GARRANDES F; COLSON SS; PARISAUX JM; LEGROS P
AM J PHYS MED REHABIL , 2006, vol. 85, n° 2, p. 127-134
Doc n°: 123980
Localisation : Documentation IRR
Descripteurs : DE561 - TRAITEMENT CHIRURGICAL - GENOU

Because the co-contraction of the gastrocnemius and hamstring muscles strains the anterior cruciate ligament, the role of the gastrocnemius muscle is of particular importance after semitendinosus and gracilis tendon autografts for anterior cruciate ligament reconstruction. This study aimed to examine the neuromuscular mechanisms underlying postsurgical torque deficits during knee flexion by using surface electromyography. Design: A total of 14 volunteer patients (eight men, six women; age, 32.5 +/- 9.3 yrs; height, 172.7 +/- 6 cm; weight, 69.6 +/- 10.2 kg) were enrolled in the study; all had undergone anterior cruciate ligament reconstruction performed by the same surgeon. The neuromuscular mechanisms were assessed using isometric tests and surface electromyographic recordings at 19 mos postreconstruction. The torque deficits in the injured knee were compared with the uninjured knee, which served as control values.
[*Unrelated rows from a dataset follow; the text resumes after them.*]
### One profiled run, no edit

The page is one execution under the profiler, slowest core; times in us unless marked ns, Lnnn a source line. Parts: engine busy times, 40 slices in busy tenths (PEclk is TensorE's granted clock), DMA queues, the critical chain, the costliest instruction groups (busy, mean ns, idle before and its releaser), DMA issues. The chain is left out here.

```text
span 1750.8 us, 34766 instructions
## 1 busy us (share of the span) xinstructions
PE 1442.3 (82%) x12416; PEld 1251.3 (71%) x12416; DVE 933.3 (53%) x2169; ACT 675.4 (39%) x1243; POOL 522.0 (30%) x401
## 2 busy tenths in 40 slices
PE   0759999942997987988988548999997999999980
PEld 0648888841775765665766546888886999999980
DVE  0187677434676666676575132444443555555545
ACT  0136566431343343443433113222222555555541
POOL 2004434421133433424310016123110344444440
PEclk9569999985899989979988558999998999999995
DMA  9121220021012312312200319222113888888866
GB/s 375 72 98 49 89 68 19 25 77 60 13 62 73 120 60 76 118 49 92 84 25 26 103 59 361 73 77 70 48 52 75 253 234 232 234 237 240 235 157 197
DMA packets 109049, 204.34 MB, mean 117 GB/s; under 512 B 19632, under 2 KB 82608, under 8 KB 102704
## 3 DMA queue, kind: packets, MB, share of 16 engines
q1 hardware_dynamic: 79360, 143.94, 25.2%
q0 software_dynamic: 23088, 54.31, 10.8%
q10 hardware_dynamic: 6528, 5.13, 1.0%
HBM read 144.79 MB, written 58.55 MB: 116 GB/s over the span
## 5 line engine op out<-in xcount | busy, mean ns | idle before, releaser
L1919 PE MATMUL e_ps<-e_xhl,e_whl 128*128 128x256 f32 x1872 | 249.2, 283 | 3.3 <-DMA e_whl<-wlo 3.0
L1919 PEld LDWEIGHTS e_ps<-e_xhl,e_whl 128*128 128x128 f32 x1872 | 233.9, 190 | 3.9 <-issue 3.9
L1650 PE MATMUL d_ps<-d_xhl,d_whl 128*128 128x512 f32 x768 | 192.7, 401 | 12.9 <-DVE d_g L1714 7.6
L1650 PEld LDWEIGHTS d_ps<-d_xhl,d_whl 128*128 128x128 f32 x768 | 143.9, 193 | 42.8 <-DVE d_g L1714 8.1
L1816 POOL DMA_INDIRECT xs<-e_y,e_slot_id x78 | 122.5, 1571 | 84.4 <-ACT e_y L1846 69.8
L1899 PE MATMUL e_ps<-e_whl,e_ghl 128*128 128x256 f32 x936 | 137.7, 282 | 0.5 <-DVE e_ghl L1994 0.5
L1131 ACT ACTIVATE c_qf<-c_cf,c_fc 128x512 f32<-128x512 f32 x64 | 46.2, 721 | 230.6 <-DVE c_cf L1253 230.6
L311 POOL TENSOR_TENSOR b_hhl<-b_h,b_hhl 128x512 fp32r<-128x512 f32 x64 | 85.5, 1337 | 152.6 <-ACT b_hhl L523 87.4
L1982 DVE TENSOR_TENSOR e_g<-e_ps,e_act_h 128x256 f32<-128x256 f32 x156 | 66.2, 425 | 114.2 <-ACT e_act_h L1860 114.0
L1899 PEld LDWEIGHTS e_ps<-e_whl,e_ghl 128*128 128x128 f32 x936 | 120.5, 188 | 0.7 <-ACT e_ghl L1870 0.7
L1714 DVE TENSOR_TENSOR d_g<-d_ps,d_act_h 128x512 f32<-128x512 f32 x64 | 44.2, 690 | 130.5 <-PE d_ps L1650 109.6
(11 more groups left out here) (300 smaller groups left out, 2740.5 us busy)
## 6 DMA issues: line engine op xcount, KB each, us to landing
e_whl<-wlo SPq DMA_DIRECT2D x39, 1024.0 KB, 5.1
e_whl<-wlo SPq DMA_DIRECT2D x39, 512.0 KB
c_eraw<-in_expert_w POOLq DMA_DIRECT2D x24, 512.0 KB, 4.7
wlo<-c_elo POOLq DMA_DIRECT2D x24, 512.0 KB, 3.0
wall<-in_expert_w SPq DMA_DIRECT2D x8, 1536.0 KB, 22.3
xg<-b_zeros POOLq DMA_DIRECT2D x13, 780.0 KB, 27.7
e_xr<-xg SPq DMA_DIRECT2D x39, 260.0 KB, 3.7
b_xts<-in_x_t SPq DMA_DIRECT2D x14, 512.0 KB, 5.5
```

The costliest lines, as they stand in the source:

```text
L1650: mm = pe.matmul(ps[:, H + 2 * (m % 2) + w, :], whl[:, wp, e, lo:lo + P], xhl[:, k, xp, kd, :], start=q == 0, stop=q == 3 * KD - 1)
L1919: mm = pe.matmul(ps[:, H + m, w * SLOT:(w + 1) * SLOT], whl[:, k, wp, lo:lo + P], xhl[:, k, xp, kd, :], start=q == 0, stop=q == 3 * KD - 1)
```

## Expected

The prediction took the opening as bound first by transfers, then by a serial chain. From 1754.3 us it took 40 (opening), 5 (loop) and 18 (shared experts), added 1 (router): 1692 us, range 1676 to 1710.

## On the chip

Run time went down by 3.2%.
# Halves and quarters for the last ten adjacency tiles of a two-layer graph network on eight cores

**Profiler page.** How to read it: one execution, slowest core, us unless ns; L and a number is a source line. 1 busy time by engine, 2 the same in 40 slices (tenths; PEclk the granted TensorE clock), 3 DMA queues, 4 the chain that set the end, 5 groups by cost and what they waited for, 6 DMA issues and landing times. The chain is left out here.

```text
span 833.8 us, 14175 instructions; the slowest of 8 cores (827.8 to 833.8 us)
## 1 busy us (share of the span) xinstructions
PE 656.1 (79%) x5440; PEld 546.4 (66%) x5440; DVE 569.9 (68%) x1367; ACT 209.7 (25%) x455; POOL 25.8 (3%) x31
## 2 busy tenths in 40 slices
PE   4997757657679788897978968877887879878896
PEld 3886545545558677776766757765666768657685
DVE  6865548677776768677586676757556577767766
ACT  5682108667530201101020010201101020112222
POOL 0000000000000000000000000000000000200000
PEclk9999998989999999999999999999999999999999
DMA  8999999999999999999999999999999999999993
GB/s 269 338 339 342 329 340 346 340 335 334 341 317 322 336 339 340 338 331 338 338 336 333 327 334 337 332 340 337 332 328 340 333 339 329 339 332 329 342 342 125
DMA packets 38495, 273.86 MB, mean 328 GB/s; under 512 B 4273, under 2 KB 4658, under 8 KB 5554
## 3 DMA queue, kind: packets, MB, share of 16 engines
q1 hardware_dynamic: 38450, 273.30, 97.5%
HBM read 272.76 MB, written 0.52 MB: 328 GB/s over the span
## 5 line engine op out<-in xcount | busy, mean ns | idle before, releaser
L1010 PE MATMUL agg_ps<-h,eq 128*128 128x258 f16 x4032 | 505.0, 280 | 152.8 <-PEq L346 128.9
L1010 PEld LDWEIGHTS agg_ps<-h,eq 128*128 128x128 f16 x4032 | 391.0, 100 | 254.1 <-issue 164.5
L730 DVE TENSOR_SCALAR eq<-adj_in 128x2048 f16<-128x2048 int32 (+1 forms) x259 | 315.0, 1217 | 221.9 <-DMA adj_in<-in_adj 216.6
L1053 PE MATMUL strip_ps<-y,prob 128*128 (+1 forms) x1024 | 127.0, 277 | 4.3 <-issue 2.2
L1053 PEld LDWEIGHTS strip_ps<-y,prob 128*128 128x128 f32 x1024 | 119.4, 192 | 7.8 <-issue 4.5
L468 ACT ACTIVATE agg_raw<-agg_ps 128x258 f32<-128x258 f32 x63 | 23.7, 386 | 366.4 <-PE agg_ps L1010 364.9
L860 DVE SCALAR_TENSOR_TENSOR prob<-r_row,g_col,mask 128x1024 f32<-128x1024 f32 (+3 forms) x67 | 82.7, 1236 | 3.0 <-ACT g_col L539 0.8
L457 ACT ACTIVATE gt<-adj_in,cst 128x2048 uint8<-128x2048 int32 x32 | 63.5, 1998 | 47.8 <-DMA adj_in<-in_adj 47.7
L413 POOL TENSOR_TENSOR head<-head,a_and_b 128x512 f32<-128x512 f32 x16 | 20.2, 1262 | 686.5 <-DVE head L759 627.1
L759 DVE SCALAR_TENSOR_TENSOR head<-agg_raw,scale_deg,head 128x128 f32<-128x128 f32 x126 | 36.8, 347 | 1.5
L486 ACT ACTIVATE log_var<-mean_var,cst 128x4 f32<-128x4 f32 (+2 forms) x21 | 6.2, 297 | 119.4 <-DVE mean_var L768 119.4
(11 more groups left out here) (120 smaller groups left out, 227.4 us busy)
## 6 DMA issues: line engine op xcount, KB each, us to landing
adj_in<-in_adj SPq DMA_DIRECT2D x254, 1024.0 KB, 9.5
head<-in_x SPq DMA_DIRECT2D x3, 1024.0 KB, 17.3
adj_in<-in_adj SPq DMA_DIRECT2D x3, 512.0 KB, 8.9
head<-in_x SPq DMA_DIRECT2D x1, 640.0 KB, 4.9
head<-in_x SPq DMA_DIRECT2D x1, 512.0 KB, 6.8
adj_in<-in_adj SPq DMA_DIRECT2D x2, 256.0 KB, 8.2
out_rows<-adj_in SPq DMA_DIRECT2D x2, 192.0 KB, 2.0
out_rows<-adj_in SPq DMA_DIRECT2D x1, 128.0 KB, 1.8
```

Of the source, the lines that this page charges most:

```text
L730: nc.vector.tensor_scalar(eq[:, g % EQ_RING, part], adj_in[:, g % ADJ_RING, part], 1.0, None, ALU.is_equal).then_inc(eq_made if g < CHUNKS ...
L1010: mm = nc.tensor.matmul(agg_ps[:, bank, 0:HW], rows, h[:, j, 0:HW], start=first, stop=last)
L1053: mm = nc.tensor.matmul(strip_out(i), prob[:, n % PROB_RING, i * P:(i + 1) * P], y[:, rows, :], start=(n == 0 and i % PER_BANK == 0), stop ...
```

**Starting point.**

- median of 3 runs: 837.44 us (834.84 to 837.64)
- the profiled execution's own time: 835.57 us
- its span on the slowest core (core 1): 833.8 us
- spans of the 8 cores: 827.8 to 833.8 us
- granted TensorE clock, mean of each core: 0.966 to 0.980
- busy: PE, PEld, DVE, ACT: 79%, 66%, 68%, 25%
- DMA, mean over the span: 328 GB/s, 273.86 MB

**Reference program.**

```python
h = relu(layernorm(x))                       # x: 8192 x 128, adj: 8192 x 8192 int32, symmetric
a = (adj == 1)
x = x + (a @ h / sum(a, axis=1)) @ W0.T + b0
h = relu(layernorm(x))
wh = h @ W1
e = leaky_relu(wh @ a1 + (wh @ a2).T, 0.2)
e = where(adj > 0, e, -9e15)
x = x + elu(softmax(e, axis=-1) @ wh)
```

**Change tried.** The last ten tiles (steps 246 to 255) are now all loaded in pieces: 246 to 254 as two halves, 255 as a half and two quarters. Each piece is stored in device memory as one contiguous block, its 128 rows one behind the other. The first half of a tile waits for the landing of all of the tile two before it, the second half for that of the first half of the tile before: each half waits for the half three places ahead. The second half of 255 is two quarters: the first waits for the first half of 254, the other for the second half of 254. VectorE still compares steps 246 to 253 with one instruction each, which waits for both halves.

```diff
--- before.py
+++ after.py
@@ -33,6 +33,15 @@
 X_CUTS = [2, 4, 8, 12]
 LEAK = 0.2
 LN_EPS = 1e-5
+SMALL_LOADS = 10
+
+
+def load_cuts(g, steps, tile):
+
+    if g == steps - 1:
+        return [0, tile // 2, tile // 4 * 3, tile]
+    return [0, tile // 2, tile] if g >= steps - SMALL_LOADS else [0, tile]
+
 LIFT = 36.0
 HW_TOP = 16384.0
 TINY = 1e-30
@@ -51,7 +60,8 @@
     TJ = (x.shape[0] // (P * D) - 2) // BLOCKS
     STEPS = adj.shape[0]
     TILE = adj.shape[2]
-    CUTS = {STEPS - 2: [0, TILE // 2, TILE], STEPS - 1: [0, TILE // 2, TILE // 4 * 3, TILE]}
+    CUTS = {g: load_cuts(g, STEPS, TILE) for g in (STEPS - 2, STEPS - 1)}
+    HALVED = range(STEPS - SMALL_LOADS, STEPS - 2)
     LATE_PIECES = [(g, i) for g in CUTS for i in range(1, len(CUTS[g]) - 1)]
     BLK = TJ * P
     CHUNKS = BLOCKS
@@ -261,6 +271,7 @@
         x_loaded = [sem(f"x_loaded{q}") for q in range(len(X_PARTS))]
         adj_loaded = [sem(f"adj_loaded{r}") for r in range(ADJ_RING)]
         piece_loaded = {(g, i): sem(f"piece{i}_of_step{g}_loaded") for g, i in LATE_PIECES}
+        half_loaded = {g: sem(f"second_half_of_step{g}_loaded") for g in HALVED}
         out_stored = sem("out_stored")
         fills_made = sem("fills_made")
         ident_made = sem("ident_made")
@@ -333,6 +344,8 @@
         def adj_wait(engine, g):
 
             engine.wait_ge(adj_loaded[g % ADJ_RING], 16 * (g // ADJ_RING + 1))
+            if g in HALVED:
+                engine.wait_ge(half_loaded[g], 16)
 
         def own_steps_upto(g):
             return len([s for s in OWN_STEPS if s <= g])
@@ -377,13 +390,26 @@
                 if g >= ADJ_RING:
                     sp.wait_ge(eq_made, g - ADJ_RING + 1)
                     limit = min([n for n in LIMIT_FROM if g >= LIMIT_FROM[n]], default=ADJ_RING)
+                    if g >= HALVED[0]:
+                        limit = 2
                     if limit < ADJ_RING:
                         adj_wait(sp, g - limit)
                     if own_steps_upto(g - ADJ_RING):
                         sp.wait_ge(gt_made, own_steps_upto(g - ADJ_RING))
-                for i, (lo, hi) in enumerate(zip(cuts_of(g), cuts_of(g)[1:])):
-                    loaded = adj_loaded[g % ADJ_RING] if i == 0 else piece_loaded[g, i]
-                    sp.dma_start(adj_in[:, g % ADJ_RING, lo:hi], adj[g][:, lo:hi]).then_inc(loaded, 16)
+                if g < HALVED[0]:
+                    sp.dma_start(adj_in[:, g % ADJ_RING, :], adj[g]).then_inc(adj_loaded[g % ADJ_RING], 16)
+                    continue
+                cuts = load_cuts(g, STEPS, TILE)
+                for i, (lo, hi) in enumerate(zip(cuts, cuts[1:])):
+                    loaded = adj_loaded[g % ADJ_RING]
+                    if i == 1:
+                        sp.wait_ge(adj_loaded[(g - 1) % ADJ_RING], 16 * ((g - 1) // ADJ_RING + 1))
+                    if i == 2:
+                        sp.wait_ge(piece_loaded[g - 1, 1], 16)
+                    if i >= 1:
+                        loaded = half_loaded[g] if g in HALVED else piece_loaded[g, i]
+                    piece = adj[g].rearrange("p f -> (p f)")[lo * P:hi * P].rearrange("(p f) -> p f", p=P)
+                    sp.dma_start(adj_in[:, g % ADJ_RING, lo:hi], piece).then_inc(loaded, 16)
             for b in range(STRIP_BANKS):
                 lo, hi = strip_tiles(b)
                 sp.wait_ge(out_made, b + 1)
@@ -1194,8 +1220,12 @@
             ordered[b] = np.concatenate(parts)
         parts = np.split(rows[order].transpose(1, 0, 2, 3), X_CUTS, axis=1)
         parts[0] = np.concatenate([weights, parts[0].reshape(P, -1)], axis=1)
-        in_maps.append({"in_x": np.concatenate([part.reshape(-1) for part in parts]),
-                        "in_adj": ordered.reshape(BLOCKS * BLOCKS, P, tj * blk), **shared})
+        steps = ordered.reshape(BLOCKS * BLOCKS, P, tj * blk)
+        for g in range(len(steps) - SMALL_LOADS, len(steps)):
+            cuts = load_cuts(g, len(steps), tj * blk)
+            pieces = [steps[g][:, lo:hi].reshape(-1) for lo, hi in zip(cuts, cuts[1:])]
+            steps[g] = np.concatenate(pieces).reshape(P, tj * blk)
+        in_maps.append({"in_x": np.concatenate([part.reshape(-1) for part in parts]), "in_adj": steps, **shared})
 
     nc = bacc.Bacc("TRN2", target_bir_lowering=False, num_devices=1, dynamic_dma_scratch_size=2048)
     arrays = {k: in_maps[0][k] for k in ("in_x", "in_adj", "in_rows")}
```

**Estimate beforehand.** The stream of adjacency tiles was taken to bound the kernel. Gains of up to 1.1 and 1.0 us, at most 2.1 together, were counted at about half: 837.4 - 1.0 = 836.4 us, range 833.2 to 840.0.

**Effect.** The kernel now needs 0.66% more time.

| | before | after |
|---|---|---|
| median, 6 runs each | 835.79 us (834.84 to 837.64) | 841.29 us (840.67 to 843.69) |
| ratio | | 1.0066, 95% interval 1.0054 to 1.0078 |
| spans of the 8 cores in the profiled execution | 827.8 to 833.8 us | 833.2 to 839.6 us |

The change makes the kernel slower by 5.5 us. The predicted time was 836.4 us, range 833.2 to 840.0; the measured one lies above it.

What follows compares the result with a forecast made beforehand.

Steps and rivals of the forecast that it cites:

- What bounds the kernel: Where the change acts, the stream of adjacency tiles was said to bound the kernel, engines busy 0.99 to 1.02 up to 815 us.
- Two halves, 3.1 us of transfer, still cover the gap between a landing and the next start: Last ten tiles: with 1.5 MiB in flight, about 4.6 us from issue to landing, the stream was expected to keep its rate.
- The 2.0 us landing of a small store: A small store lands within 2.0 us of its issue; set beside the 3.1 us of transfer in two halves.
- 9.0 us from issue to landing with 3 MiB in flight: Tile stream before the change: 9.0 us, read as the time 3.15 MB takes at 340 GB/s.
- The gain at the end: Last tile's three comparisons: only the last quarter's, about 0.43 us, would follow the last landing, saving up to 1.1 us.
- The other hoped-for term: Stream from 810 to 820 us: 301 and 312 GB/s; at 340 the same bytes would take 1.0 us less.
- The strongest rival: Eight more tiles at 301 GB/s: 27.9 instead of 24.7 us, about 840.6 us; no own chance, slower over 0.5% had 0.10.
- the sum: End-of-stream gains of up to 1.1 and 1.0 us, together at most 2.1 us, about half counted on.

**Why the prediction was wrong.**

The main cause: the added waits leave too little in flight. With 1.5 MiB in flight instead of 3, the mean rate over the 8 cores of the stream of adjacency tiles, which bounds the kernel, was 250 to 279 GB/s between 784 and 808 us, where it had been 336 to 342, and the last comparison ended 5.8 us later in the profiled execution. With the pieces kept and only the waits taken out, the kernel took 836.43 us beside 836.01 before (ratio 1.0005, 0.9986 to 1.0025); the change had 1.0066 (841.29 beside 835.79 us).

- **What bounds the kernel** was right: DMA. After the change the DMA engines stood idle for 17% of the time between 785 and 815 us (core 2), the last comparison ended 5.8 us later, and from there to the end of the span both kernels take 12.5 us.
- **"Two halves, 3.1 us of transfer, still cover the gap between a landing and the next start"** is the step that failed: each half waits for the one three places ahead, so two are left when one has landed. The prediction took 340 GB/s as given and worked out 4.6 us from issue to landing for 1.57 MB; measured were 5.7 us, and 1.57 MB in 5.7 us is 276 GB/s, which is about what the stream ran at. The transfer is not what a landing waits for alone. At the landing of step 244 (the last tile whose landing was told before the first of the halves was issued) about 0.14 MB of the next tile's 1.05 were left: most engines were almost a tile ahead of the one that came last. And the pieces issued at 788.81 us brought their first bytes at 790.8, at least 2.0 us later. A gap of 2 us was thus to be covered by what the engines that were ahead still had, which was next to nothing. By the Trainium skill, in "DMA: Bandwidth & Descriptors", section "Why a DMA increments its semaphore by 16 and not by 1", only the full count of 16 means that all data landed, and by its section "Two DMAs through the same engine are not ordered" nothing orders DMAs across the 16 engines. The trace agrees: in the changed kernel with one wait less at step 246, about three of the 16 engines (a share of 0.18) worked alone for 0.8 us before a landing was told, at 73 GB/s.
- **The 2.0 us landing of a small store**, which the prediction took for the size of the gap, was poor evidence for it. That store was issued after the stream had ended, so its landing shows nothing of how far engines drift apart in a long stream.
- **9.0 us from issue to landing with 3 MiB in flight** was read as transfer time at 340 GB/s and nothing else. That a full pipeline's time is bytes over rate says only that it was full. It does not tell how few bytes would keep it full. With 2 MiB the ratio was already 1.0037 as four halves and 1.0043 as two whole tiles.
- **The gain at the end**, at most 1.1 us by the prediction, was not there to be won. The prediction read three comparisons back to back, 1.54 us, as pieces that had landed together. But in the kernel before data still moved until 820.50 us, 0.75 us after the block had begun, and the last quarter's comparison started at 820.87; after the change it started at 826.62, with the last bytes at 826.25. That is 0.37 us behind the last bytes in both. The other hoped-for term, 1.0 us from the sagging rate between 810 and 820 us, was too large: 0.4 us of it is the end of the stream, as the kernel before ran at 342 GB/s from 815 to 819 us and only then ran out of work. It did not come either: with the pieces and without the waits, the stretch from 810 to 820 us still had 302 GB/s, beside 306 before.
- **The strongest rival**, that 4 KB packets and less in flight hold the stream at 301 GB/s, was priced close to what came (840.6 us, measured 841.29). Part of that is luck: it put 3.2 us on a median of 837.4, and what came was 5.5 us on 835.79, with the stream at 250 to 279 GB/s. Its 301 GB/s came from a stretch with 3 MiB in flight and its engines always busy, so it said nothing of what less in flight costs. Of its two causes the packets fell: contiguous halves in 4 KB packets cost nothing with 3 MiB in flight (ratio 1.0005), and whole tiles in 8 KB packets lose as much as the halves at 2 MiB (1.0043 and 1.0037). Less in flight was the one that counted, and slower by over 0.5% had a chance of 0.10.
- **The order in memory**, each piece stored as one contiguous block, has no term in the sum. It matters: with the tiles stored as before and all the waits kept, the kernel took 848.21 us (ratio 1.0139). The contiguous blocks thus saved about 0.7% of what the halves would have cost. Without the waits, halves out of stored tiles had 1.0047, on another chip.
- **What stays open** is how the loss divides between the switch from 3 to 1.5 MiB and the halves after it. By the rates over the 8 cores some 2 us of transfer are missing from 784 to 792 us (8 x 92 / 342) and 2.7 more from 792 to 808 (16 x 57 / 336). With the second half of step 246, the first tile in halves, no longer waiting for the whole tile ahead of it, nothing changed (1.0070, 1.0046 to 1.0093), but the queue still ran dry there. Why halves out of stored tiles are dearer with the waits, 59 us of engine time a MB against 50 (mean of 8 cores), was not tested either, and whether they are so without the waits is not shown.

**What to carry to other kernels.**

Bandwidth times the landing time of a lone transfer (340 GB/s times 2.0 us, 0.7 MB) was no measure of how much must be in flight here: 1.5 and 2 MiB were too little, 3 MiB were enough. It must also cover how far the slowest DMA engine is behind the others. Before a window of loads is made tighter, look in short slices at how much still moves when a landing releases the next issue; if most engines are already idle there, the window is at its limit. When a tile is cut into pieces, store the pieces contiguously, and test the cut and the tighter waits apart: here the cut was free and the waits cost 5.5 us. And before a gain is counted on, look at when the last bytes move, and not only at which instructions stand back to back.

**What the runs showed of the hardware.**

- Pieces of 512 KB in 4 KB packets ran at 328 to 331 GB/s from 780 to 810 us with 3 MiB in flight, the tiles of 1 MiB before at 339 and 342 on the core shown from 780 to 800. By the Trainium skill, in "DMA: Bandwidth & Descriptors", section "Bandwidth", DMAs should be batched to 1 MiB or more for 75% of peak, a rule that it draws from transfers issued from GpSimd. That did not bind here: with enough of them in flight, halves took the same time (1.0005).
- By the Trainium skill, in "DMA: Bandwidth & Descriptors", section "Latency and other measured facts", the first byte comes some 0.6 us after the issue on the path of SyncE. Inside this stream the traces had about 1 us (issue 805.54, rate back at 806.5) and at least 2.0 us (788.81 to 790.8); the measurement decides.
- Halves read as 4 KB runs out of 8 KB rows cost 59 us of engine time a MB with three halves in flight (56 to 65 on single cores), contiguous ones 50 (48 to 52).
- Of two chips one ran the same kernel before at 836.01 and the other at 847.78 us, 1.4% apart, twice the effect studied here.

Results: Significant differences in torque production were observed between the two limbs at specific angular positions during the extension and flexion tests (P < 0.05). The difference in the root mean square myoelectrical activity between the limbs was computed at each tested position, revealing that the gastrocnemius muscle had greater activity at 75 degrees than at 45 degrees (P < 0.05). Conclusions: In deep flexion (> 70 degrees), the gastrocnemius muscle may compensate for the weakened hamstrings and thereby strain the anterior cruciate ligament graft after anterior cruciate ligament semitendinosus and gracilis tendon reconstruction.